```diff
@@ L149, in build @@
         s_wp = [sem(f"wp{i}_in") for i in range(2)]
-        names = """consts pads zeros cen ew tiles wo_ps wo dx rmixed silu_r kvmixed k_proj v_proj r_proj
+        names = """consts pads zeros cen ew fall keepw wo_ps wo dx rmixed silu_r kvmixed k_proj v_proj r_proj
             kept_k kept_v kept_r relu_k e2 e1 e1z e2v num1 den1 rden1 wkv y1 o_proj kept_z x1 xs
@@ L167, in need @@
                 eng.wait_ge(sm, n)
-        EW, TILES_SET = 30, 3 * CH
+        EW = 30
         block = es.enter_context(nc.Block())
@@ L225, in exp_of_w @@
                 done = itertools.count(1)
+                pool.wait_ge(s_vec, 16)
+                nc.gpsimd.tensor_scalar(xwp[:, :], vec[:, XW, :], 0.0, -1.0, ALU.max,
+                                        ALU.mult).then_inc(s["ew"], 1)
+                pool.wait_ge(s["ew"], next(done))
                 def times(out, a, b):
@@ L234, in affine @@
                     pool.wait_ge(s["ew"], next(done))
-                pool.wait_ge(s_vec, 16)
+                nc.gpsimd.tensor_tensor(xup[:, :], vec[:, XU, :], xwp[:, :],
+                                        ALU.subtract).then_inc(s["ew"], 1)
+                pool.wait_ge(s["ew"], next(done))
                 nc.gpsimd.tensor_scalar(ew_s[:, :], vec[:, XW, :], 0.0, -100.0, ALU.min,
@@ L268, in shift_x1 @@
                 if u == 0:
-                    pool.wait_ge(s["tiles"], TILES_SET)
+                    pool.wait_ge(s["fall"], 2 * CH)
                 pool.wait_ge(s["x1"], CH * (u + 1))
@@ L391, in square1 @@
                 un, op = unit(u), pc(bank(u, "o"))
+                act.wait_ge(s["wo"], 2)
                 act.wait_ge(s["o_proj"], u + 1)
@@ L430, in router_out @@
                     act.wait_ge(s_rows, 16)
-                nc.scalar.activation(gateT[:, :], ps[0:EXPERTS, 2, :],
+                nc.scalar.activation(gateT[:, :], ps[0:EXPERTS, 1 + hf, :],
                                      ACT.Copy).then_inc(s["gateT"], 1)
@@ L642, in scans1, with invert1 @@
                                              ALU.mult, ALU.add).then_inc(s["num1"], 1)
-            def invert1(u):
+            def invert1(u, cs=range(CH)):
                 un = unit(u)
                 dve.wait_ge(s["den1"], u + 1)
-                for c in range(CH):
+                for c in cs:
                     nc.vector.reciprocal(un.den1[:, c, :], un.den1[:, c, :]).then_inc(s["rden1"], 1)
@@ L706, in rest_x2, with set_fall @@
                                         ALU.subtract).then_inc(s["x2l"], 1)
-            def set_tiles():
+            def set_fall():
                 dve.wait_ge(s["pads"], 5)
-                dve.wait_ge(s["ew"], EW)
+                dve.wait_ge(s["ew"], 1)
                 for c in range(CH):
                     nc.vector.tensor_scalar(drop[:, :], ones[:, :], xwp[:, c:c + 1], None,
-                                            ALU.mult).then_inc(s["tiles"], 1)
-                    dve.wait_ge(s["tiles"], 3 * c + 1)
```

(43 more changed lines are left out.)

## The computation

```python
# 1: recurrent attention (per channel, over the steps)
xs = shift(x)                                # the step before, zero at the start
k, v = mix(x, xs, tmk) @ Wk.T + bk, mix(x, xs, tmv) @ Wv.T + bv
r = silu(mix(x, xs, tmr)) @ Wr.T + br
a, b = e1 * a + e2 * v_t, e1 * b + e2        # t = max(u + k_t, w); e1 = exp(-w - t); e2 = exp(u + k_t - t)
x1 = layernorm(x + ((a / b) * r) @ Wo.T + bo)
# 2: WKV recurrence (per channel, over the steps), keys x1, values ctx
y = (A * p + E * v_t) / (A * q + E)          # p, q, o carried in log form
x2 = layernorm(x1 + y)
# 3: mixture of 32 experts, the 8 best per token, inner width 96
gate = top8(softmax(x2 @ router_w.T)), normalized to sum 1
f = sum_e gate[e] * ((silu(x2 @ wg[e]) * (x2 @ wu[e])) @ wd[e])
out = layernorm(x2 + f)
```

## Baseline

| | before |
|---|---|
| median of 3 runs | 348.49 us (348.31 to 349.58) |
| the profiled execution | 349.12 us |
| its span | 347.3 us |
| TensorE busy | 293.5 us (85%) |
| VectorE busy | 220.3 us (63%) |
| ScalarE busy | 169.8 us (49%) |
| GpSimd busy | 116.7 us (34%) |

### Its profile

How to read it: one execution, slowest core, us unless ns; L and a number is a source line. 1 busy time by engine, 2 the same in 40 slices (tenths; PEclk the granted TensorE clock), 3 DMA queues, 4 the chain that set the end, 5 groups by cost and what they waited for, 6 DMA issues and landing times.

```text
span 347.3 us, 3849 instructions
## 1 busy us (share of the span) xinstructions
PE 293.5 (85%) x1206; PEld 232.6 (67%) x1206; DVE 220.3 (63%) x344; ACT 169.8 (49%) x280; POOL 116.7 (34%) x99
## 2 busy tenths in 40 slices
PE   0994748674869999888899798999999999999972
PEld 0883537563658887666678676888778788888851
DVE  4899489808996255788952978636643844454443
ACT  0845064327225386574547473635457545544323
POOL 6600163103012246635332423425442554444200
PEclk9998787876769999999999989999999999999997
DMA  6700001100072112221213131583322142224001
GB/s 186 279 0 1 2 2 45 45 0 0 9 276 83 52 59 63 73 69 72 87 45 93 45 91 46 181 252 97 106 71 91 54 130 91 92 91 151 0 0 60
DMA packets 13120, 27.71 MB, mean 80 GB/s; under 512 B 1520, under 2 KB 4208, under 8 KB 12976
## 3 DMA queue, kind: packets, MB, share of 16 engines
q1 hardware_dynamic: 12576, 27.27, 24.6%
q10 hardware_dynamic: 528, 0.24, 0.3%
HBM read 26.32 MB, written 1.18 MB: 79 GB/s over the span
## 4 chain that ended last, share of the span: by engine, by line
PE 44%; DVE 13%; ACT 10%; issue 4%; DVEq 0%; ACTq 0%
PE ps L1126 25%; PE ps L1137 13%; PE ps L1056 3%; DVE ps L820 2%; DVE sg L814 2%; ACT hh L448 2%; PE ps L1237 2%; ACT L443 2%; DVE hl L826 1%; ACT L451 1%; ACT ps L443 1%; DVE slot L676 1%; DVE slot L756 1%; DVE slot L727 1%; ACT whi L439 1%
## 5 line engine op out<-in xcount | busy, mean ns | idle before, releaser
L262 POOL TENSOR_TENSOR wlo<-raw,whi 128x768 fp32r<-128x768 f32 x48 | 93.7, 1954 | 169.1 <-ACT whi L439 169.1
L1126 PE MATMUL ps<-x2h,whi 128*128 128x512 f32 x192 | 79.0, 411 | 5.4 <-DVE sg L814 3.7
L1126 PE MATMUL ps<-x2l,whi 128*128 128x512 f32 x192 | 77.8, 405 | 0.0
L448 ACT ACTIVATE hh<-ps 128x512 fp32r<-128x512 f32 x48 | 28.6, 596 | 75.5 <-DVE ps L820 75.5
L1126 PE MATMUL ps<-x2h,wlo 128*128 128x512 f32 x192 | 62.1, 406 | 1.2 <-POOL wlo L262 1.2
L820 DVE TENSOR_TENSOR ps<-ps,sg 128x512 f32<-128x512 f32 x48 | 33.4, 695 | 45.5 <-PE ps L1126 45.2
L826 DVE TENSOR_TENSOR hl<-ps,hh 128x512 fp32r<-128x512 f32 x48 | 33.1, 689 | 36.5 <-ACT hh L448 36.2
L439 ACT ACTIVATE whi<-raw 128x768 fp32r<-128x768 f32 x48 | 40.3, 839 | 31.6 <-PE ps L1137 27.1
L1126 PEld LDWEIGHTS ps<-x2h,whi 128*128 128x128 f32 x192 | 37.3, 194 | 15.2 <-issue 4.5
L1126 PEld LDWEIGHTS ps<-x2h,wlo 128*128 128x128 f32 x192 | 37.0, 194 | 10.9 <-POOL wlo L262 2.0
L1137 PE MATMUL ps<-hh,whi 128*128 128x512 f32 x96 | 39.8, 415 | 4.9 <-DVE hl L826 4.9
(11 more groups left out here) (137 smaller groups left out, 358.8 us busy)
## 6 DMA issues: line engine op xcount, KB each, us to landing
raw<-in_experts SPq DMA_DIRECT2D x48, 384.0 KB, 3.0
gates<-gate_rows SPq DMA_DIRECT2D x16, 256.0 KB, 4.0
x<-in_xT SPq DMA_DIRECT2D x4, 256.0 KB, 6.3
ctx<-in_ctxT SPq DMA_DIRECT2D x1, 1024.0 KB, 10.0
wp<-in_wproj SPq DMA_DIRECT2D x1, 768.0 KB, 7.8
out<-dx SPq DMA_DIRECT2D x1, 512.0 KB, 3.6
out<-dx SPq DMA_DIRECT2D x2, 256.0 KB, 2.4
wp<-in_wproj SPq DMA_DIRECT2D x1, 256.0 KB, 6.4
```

■ WORK REQUEST
Look through the entries and return each line that has the word "range" in it.

■ RESPONSE BELOW
         s_wp = [sem(f"wp{i}_in") for i in range(2)]
+            def invert1(u, cs=range(CH)):
-                for c in range(CH):
                 for c in range(CH):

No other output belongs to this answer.